So first, if this were a "real-world" problem. Then the answer is 12 because $n$ should be an integer. (E.g. you can have a graph with 12 nodes, but not with 12.5 nodes.)
If we're trying to figure out for which real number $n$ do we have $n! = 10^9$ then we need to understand what that question even means because factorials are only defined for whole numbers. The most common extension of the factorial function to the reals (and complex numbers) is the Gamma function and we can use this (and a computer) to get an answer. The Gamma function is related to the factorial function by $\Gamma(n + 1) = n!$ when $n$ is a whole number.
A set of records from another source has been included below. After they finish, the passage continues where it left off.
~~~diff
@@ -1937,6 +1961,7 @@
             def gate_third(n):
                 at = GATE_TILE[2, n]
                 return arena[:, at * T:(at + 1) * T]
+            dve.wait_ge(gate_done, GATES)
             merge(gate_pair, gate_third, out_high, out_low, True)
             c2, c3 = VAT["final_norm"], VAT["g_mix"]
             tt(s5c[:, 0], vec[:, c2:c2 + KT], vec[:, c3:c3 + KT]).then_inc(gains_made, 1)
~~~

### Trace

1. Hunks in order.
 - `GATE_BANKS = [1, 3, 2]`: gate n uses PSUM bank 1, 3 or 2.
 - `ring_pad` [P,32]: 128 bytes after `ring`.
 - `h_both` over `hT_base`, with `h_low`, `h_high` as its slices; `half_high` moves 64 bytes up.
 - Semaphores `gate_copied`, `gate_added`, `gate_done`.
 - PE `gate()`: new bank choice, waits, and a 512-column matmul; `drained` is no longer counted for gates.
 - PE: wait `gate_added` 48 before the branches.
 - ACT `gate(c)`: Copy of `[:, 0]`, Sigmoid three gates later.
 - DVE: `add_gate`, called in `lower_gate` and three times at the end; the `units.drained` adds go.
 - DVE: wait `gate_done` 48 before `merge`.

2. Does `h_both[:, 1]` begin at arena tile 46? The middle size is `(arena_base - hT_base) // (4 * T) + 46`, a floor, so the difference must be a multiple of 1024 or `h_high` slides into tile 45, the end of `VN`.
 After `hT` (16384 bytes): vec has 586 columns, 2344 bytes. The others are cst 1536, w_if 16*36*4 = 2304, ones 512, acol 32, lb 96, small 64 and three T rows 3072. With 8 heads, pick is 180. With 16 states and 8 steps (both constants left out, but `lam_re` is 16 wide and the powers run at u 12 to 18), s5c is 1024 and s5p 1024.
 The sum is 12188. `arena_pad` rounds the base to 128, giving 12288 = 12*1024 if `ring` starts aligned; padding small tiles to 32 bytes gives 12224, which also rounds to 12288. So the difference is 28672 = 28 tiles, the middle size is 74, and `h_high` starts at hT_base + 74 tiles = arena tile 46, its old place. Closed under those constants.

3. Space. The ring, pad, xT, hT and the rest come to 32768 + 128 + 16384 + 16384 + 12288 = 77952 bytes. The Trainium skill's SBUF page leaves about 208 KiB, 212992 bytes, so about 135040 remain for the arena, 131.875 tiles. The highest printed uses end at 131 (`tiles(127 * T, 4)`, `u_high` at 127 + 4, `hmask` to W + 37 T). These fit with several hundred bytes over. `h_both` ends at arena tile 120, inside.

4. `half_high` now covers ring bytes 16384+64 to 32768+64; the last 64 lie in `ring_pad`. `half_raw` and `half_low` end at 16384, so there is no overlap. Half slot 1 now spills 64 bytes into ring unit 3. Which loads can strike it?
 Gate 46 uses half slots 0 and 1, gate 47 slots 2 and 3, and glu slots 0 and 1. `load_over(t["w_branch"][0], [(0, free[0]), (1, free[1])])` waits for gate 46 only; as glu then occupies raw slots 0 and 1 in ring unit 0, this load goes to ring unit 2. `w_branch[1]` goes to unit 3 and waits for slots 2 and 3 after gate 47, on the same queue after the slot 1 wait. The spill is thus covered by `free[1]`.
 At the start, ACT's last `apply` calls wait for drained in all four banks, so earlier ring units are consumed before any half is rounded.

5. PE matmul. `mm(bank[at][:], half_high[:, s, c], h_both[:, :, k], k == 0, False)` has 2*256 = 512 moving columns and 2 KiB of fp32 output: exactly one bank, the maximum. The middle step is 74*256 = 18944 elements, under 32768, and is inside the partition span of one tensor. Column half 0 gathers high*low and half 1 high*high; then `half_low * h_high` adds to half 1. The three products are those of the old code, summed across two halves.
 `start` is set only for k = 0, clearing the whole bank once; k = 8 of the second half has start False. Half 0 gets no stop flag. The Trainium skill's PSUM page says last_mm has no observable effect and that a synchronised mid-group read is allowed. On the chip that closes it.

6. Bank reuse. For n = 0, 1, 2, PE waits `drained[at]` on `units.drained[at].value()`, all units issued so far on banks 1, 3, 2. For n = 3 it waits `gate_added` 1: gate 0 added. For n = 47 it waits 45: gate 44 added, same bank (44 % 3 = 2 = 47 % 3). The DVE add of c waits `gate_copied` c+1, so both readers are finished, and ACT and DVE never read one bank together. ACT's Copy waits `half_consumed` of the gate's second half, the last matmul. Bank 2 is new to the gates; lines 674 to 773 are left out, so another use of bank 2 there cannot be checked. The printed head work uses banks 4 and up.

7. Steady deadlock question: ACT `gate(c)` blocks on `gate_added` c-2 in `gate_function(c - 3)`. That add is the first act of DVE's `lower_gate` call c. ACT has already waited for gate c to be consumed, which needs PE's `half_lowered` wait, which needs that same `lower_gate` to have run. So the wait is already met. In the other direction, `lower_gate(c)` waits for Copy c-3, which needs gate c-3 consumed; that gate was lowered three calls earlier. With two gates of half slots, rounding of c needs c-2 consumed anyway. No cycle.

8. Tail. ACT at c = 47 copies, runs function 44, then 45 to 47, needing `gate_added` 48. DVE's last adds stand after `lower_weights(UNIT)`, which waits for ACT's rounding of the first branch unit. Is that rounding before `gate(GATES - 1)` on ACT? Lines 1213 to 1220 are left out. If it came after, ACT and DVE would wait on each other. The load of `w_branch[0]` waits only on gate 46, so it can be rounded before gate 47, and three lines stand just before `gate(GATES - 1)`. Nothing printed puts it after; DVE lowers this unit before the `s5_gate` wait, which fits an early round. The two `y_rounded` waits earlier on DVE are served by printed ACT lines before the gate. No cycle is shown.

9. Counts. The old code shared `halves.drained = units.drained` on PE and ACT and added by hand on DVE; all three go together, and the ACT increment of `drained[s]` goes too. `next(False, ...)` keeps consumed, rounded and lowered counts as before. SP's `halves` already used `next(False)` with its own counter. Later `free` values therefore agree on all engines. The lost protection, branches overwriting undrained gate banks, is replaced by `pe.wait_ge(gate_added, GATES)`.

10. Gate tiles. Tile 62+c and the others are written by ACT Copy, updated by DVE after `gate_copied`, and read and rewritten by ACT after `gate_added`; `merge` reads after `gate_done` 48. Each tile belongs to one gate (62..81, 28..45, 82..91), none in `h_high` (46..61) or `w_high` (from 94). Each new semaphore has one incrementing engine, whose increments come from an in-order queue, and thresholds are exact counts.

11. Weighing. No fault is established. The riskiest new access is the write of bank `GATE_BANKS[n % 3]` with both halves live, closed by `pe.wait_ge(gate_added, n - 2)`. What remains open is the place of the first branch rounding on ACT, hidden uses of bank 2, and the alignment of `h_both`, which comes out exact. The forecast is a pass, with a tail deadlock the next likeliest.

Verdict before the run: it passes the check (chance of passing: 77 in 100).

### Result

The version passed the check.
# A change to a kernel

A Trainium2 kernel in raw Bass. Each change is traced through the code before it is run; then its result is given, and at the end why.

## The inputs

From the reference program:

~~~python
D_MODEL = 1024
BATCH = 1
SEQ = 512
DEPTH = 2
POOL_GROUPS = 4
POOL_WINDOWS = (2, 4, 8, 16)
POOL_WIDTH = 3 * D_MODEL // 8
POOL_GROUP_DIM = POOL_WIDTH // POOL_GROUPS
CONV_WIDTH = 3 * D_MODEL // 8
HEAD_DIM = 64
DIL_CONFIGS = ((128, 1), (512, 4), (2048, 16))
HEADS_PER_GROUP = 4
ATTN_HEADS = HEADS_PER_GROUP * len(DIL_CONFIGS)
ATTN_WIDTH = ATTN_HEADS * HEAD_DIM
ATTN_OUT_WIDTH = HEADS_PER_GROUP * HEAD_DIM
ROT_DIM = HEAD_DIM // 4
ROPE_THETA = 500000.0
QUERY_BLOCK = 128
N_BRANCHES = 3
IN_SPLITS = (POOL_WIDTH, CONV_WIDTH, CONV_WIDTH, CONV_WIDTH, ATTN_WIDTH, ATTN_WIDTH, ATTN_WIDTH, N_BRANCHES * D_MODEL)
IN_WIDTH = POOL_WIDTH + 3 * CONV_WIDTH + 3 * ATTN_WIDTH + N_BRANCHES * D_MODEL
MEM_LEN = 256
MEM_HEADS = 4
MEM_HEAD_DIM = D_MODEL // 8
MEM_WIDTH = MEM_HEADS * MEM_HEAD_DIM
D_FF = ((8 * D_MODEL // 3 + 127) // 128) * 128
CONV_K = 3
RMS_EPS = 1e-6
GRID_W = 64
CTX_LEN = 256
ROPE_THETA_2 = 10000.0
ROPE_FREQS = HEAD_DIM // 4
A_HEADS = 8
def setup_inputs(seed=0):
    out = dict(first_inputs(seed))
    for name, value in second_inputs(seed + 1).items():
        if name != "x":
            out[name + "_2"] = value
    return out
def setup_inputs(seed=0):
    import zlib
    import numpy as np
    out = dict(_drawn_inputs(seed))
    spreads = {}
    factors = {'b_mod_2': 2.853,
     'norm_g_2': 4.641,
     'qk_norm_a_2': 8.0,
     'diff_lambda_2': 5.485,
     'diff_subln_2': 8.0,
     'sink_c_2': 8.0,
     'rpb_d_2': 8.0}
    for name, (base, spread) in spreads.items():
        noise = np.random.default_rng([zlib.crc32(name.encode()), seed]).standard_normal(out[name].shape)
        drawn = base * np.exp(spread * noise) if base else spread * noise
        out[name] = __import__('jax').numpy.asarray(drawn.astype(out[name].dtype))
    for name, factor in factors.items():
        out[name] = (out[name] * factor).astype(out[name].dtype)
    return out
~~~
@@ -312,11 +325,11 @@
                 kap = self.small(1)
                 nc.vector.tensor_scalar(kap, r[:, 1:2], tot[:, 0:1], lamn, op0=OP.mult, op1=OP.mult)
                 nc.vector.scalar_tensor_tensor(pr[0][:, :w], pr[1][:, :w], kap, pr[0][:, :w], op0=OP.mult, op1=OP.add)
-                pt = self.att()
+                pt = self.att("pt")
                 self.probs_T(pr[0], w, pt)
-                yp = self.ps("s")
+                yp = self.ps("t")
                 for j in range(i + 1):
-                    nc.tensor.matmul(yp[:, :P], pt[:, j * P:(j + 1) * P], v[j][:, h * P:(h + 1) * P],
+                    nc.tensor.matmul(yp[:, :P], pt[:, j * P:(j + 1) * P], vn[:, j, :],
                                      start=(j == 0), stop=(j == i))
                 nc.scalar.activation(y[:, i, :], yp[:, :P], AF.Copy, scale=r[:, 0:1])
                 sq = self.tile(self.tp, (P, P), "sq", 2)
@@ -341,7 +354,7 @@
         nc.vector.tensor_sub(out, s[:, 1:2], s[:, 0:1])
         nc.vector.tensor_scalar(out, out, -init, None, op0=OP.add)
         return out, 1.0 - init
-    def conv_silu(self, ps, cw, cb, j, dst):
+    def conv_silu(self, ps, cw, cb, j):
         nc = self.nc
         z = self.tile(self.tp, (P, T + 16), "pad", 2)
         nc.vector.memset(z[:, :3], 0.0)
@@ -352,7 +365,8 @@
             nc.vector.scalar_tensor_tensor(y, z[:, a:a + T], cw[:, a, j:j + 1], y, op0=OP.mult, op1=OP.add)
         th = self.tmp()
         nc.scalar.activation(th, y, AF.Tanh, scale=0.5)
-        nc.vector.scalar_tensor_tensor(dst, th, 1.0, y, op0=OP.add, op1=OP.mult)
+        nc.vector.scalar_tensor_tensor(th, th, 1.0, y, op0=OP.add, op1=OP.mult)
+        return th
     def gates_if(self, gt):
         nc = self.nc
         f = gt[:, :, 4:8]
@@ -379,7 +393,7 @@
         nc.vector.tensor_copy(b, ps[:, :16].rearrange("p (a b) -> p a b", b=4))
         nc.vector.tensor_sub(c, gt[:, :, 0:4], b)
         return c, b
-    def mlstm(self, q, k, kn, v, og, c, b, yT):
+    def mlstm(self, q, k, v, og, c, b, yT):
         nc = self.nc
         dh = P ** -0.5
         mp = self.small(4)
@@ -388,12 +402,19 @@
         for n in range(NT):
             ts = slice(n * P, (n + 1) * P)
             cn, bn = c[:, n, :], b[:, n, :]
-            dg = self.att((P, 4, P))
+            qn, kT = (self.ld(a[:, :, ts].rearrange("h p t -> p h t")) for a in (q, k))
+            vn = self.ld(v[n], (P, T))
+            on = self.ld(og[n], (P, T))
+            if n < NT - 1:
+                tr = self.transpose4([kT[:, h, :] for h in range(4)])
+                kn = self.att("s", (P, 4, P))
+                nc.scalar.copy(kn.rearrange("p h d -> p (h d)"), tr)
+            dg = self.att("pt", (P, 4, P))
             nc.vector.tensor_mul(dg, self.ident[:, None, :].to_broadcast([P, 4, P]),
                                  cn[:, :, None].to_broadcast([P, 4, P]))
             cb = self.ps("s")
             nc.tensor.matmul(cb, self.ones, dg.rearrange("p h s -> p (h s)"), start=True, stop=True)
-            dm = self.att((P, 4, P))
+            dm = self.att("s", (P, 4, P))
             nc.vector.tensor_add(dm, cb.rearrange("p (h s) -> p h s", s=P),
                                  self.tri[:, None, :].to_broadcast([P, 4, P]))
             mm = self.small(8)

So the question we want to ask our computer is: solve $\Gamma(n + 1) = 10^9$. But probably we should modify this to: solve $\log \Gamma(n + 1) = 9 \log 10$ since computers have good algorithms for computing $\log \Gamma(x)$ and $10^9$ is quite large so it might be harder to work with numbers at that scale.
If we do this, we get the answer $n \approx 12.2900691486\ldots$.
https://www.wolframalpha.com/input/?i=solve+loggamma%28n+%2B+1%29+%3D+9+log%2810%29
Addendum: so this method also gives a good way to compute the largest integer with $n! \le 10^9$ by rounding down. It's advantage is that if you have a computer algebra system with existing methods, you can program this in 1 line. E.g. in Mathematica, you could write
Floor[n] /. NSolve[{LogGamma[n + 1] == 9 Log[10] && n >= 0}, Reals]
But now let's say we don't have methods already for computing log-gamma or numeric solvers. Then probably the next best thing is to program (or work by hand) some sort of binary search:
- compute $10!, 20!, 30!, \ldots$ etc. until you have two values with $a! < 10^9 < b!$. In our case that would be $10! < 10^9 < 20!$. You can use a larger gap than $10$ if the number is really-really-really big.
- then just repeatedly divide the interval in two: $10! < 10^9 < 15!$
- $10! < 10^9 < 13!$
- $11! < 10^9 < 13!$
- $12! < 10^9 < 13!$
Binary search is generally quite fast. Here we have to compute only 6 factorials: 10, 20, 15, 13, 11, 12. If we did a linear search: 1!, 2!, 3!, ... it would take twice as long.